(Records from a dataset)
-*-

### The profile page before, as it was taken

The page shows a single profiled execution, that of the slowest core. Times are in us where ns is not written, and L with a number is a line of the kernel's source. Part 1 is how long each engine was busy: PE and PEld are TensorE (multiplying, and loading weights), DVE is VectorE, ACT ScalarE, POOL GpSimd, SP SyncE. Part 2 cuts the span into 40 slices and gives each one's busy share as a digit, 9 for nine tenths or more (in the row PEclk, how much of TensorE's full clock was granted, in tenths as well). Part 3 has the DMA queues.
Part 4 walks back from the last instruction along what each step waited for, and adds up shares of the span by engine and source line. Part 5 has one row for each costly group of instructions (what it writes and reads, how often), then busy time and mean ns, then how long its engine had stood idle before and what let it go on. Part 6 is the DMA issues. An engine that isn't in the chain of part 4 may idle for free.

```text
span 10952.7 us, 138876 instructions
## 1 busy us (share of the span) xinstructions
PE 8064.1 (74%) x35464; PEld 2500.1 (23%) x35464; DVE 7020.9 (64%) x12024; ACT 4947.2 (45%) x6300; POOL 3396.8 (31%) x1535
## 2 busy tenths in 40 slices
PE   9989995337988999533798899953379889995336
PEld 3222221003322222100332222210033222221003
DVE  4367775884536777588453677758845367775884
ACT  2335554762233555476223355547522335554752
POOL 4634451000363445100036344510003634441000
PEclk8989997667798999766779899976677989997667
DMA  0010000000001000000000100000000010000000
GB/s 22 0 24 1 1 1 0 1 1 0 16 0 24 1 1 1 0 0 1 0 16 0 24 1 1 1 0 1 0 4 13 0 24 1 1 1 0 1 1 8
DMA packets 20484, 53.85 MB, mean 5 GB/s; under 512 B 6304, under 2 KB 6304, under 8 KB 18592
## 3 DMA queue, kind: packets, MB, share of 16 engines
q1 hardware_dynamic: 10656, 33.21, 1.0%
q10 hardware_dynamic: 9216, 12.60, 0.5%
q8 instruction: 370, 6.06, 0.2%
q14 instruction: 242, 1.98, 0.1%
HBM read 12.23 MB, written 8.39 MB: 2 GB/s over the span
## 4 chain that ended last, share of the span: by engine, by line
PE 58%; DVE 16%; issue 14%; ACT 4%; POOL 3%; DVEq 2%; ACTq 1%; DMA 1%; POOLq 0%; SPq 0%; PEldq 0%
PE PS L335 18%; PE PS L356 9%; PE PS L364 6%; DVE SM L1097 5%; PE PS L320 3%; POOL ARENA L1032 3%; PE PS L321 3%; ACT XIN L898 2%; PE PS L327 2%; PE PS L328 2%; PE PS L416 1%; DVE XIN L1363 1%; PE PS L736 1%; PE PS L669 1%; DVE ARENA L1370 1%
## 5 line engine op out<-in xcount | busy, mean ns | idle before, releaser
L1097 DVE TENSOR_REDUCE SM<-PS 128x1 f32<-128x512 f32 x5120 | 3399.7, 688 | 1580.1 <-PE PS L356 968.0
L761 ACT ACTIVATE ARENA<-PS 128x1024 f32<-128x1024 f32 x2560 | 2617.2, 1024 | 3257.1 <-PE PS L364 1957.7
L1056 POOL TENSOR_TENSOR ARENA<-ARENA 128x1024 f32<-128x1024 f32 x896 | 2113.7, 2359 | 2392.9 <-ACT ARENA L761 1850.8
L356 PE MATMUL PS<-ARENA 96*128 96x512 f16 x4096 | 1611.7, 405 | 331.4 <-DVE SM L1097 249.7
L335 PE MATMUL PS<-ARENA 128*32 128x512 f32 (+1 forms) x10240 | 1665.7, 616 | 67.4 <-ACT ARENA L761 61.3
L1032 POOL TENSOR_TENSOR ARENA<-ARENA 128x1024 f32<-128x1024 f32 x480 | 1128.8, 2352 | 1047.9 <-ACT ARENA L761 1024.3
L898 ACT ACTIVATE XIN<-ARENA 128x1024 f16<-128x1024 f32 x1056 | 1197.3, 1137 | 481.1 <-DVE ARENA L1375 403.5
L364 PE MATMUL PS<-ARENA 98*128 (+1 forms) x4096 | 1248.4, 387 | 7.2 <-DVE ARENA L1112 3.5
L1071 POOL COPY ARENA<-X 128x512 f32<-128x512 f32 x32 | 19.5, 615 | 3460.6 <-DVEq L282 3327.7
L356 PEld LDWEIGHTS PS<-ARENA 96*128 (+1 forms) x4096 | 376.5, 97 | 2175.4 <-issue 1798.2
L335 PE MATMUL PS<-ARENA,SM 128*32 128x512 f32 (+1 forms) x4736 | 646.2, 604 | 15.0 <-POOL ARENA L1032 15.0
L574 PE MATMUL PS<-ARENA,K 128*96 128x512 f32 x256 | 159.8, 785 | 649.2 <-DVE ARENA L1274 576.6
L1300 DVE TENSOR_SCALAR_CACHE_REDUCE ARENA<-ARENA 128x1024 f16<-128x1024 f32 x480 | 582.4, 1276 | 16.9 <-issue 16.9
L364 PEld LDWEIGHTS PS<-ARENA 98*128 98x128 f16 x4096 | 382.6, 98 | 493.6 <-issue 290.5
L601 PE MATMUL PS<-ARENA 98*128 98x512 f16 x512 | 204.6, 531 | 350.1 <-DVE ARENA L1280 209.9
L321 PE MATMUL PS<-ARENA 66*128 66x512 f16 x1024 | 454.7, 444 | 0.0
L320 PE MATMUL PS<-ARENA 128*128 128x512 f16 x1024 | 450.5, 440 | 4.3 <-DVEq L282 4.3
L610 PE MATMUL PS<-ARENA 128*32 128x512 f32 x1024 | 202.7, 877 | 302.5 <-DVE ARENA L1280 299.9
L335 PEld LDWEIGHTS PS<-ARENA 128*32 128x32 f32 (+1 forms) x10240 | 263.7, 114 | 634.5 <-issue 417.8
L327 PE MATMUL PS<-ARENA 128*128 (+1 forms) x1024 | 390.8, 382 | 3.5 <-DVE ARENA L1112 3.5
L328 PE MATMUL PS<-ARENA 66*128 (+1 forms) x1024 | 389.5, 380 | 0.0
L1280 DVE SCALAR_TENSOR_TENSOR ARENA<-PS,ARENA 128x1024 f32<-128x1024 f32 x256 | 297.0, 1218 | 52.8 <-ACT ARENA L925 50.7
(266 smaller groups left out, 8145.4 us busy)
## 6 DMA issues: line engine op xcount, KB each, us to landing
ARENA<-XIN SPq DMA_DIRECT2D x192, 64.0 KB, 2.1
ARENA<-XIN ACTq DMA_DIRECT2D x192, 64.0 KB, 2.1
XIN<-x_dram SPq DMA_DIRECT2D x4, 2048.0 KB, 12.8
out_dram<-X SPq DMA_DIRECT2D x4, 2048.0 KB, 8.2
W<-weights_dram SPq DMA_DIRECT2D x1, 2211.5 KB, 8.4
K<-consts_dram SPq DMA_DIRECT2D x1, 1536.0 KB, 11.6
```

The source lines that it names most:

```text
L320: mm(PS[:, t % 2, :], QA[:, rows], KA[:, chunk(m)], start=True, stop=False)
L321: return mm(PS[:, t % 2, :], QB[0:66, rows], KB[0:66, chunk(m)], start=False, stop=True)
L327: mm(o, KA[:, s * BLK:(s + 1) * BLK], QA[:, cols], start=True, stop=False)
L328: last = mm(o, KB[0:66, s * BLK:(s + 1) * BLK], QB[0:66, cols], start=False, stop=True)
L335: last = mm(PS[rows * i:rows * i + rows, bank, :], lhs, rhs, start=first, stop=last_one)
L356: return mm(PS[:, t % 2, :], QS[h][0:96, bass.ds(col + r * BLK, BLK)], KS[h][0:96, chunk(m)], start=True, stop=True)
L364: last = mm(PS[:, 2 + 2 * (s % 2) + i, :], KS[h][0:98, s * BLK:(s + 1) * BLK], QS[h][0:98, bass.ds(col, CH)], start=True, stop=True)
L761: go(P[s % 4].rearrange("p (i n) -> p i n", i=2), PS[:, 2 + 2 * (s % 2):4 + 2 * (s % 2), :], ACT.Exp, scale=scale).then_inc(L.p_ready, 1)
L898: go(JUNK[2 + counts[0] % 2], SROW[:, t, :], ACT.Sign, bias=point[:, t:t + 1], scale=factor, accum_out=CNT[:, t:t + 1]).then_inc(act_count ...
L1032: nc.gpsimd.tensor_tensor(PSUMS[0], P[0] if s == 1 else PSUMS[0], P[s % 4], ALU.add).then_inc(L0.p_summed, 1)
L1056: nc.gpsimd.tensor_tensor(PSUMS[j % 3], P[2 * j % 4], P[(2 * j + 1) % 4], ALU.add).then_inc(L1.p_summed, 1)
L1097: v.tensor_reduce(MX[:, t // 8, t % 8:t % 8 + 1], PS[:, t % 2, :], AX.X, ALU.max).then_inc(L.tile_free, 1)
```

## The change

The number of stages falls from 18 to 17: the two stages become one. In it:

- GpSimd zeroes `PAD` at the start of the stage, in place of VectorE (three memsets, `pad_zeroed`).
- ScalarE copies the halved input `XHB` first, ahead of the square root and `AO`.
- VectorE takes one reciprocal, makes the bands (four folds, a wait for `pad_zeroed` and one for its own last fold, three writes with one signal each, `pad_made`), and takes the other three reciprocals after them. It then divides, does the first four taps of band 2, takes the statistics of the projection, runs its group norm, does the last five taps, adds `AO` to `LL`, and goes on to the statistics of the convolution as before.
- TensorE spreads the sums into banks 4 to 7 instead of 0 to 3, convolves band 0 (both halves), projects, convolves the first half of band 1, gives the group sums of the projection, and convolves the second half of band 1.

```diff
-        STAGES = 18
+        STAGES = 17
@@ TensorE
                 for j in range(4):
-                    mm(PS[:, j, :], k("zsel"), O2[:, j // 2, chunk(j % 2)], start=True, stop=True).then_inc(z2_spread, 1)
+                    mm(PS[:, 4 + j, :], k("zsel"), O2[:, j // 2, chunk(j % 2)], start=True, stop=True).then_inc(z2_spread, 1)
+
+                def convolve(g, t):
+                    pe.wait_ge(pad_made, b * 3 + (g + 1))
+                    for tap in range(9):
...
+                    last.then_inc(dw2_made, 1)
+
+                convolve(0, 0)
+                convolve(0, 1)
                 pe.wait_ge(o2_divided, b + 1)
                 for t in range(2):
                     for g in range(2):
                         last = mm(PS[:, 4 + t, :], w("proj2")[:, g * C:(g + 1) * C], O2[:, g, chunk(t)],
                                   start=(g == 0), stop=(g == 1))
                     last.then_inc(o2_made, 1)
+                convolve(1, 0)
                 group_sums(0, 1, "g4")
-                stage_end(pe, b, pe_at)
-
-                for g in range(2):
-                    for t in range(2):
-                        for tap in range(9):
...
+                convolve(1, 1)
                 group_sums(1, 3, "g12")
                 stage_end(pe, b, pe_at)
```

-*-

EXERCISE DETAILS
Scan the entries for lines with the word "first". The number of such lines is the whole answer.

ANSWER TO THIS TASK
4